In Arabia the man in the street has broken his shackles, which was welded together in the smithy of the stories he has been told – religious stories, myths of origins, and nationalisms, of the infallible and benevolent cult figure of the leader – next-of-kin to ‘God’, in whose name the former demands, commands, indeed wills a blind, iron allegiance to a repressive Islamic state. In sit-com-like moments besieged political leader after leader told and still tells alternative stories, selling fictions, rewriting events in contradiction to global public knowledge of facts. Saif Al-Islam, Muammar Gaddafi’s son and official megaphone, has been a more consummate spinner of tales than anyone else. He is like the black albino in Agualusa’s The Book of Chameleons, “whose profession it is to invent ‘better pasts’ for Angola’s new elite.”

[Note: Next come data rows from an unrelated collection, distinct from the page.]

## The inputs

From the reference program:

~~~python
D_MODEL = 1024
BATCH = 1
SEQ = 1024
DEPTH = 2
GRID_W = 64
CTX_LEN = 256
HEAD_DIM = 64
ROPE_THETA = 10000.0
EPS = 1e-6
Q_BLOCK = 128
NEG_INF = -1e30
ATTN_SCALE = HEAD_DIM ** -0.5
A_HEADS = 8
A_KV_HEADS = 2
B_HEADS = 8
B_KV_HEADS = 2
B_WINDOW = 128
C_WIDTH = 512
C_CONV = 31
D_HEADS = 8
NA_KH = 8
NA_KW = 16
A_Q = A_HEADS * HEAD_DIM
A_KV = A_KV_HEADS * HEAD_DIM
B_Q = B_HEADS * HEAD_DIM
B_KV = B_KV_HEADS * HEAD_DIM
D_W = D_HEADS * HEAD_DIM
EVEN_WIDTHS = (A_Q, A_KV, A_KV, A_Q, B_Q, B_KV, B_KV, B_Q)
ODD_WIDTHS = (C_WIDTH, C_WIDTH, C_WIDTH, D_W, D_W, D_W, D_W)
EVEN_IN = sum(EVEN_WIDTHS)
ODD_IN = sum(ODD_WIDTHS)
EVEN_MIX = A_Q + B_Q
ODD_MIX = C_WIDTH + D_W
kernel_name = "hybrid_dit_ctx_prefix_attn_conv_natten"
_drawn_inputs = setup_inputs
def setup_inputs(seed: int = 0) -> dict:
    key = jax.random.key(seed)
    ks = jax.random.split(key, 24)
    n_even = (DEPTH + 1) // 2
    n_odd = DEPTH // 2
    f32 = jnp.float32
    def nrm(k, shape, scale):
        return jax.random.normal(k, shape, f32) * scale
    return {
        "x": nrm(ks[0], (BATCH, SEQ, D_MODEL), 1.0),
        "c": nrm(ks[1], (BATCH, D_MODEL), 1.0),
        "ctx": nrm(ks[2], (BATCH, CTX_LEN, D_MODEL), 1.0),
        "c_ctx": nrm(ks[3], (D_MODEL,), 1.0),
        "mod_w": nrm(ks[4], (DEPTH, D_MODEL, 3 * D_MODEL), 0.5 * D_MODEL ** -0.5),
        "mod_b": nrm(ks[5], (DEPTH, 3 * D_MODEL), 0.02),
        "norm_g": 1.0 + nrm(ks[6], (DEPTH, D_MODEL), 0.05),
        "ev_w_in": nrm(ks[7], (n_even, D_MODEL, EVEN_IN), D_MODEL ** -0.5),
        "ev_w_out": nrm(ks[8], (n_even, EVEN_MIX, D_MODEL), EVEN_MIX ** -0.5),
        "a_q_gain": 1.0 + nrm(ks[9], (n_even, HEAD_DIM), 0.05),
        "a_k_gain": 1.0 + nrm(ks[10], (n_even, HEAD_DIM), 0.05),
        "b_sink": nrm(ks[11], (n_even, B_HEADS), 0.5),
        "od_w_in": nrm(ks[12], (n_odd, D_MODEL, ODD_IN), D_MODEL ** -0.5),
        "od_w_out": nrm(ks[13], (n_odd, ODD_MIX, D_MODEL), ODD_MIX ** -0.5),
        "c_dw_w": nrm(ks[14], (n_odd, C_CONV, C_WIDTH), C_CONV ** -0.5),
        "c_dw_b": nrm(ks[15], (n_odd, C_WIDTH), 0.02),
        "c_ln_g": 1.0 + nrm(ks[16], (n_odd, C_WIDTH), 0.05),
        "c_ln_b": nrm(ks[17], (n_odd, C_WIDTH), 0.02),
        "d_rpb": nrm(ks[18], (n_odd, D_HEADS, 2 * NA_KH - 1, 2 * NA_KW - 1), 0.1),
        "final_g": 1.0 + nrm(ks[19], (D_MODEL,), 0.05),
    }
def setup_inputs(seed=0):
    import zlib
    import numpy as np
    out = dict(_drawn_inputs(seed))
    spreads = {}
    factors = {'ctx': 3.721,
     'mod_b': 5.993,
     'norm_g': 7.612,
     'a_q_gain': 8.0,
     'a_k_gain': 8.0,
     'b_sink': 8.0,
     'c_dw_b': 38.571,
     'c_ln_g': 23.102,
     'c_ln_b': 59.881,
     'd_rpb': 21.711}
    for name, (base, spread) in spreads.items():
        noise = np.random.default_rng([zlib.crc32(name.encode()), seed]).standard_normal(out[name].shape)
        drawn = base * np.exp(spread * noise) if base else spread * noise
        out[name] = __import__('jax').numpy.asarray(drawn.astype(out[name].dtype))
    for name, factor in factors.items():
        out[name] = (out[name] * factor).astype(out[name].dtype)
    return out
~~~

Saif Al-Islam invents ‘better pasts’ with Gaddafian truculence to legitimise his dynasty’s inordinate desire to hold unto power. He insults the intelligence of the global public in proclaiming like ‘God’ that ‘there is no problem’, ‘the people of Libya are happy with their leader’, ‘there are no riots or disaffection.’ To do this he inhabits an in-between world of mirrors. He loses himself in his own fictional and imaginary world and becomes delusional – much like a cartoon figure as he lies away copiously on the TV screen, mouthing words that have no referent of meaning in the face of riots, albeit officially denied, which raged on Libyan streets and, finally led to the ongoing civil war in that country. Lies, when told often enough, become true. Every propagandist knows this. In Erdgal’s review of Agualusa’s The Books of Chameleons “[o]ne character […] – a novelist – when pressed to say whether he writes lies deliberately or out of ignorance, declares that he is a liar by vocation, indeed he lies with joy. Fictions, so we are to understand, are uniquely suited to getting at truths.” While that is true for didactic purposes, it is clear that the stories we tell ourselves create our reality.
It is well known that Mahfouz was branded an apostate by the Islamic right. He was hounded in late life, threatened and attacked viciously. But he is getting his revenge. In the scriptural novel – much like Children of Gebelawi – which Mahfouz writes from the grave and which is now filming in the Middle East, he irritates the religious right. In his sublime fashion he sets up to fictionalise the Bible, the Al Quran, Bhagavad-Gita or Srimad Bhagavatam, the Mahabharata and so on. As preface he poses the disclaimer: ‘These are works of fiction. All names, places, characters, and incidents are a product of the author’s imagination. This is why…first it was sunny Tunisia, next the jewel, Egypt; …’ Mahfouz writes like this to let us know that his fictionalisation of the scriptures is not fiction precisely because it is fiction. We are (not) free to believe what we want. The streets of Syria, Jordan, Bahrain, Libya, Saudi Arabia etc prove him right. They now believe other stories.